Junto al camión hay un hombre alto y gordo, con barriga esférica de cerveza ceñida por una camiseta imperio de la que sobresale una pelambrera densa y negra. Tiene los ojos desorbitados e incrédulos, fijos en el infinito, preguntando al mundo cómo le puede haber pasado a él una cosa así. Hay otro hombre que fuma cabizbajo y encogido, sin levantar la mirada del suelo.
Wendy detiene el coche, Roger pone el girofaro azul parpadeante sobre el techo para señalar que es vehículo policial y bajan los dos, poniéndose los chalecos reflectantes a cuya espalda se puede leer«Policia Mossos d’Esquadra». Se cuelgan del cuello las credenciales y se identifican como policías ante los dos hombres, que ni los miran. El de la camiseta imperio mantiene sus ojos redondos fijos en el más allá, desconsolado como el niño que asegura que no es culpa suya, que él no lo quería hacer. Queda claro que su compañero, oscuro y taciturno, el que fuma y fuma y mira al suelo, se ha enfadado con él y lo ha regañado por pararse y avisar a la policía y meterse donde no le llaman.
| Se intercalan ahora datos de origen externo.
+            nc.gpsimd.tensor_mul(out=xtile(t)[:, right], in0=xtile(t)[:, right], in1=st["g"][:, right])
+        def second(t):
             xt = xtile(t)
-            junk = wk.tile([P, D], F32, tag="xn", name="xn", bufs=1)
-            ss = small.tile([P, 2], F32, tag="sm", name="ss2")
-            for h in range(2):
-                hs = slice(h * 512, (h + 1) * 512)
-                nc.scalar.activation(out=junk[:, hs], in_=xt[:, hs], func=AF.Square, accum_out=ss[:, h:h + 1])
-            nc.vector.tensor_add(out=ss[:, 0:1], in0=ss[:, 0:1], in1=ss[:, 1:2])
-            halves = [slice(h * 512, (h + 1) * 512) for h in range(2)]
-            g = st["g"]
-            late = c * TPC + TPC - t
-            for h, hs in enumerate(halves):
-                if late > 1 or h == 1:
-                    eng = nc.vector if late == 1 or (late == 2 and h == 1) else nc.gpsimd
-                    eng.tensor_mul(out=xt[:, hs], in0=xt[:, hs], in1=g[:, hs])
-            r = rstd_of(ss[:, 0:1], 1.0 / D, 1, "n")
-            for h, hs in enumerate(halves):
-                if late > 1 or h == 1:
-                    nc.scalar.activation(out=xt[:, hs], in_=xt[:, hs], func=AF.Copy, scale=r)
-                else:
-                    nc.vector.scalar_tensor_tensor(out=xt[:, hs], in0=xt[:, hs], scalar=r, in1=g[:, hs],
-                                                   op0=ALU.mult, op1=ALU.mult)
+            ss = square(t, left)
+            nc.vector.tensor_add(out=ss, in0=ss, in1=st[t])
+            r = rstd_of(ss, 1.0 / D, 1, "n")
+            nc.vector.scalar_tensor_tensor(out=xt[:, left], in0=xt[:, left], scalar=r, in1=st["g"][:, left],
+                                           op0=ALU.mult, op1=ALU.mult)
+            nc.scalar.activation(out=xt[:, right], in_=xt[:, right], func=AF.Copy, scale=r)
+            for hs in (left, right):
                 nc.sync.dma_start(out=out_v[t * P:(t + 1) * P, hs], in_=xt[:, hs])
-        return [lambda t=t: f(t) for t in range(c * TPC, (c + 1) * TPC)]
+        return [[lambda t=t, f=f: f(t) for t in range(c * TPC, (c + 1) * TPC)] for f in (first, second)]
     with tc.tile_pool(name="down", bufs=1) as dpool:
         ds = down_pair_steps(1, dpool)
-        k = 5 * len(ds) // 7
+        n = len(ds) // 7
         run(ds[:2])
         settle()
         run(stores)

La expresión pasmada del gordo parece que está gritando al mundo:«¿Y qué iba a hacer?».
Mientras Roger saca el cuaderno y se dispone a tomar los datos de los camioneros, Wendy se acerca al tercer hombre, que está sentado con la espalda contra la columna y las piernas estiradas y abiertas. Tiene la barbilla clavada en el pecho, como si durmiera la mona. Viste una camisa negra, de manera que el escándalo de la sangre solo se percibe en sus manos, que tiene tranquilamente puestas en el suelo, con las palmas hacia arriba.
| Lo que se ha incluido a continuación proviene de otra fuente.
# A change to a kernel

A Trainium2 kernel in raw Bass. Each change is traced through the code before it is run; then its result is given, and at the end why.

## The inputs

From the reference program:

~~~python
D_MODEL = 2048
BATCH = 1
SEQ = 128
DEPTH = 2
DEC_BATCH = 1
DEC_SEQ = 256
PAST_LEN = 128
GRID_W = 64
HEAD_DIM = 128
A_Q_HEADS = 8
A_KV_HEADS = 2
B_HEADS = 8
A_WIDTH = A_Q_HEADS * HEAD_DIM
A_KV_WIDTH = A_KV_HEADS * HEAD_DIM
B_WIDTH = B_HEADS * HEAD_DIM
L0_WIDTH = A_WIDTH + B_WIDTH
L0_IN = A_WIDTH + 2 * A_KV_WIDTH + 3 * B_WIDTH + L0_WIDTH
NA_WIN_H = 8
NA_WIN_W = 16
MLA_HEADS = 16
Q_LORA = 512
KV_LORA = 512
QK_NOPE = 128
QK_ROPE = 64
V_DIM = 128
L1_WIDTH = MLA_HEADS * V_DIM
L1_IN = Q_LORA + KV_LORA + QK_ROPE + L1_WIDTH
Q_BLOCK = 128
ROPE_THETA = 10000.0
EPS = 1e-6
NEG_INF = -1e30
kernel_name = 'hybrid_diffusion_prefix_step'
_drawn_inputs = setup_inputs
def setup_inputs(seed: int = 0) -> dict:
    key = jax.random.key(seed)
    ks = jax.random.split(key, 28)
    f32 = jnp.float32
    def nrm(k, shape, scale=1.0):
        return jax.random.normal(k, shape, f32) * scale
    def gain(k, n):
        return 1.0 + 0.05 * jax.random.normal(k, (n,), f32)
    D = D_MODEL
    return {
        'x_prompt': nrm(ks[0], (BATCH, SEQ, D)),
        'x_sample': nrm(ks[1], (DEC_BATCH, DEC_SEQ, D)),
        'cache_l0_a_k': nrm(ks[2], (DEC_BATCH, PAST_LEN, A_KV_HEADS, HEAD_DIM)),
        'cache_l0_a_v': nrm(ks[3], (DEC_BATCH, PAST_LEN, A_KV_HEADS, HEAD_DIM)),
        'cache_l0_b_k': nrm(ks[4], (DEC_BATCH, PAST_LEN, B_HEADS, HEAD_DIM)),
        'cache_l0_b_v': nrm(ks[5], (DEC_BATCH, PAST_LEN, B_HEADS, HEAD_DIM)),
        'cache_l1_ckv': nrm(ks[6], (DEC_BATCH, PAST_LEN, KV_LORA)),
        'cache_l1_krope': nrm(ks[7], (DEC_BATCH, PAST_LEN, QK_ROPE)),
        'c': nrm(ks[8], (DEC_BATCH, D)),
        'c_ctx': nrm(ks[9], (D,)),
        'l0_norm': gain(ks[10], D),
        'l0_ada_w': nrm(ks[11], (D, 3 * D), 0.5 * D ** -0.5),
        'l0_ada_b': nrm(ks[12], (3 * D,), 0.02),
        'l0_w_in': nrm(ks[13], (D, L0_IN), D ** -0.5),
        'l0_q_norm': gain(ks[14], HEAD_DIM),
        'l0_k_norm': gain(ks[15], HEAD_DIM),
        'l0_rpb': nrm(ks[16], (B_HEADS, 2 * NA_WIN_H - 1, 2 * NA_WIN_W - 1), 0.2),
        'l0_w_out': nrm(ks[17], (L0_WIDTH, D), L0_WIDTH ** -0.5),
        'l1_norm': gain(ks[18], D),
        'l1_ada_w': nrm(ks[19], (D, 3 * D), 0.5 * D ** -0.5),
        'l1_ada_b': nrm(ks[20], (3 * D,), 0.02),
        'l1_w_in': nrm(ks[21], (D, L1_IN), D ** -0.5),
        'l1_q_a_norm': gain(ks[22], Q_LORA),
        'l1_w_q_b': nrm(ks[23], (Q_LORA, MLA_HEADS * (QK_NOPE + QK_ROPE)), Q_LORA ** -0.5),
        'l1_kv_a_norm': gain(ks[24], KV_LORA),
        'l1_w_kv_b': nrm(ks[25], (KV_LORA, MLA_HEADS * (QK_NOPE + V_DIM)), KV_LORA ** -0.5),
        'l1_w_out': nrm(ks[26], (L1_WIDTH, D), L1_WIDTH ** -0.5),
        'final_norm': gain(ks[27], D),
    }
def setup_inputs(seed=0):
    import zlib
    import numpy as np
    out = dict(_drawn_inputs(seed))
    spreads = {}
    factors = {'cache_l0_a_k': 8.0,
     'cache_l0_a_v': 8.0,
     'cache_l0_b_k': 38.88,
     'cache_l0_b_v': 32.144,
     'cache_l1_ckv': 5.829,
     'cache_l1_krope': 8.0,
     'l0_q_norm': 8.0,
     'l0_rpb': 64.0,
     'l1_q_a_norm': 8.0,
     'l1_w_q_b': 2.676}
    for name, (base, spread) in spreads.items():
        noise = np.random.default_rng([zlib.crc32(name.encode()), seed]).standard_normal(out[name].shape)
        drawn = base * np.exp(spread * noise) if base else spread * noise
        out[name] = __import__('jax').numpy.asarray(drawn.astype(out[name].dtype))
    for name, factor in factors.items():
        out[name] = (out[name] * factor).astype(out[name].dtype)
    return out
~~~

Es un chico de veintitrés o veinticuatro años, de cuerpo atlético, vientre plano, cabello abundante y corto, pantalones tejanos negros. Wendy le pone dos dedos en el cuello para comprobar que su corazón ya no late. Entonces, tan cerca, puede ver las perforaciones de la camisa, tres, cuatro, cinco, quizá más, y la humedad de la sangre que brilla sobre la tela.
Al fondo, el camionero gordo cuenta a Roger que vienen de Gerona para recoger dos contenedores de piezas de recambio para automóviles. Acababan de salir de la Ronda del Litoral y bajaban hacia el acceso de los almacenes del puerto cuando han visto a los tres hombres que atacaban a un cuarto.
–¿Qué es lo que han visto exactamente? –pregunta Roger–. ¿Era una pelea confusa, dos lo sujetaban y el otro le pegaba, o corrían...? –deja puntos suspensivos para que el otro elija o añada opciones.
Una persona muerta desprende una sensación horrible de vacuidad y miedo que cuestiona todas las convicciones que puedas tener. La quietud y el silencio que rodean a un cadáver resultado de un acto de violencia te estremecen como si tú también hubieras sido víctima de la agresión.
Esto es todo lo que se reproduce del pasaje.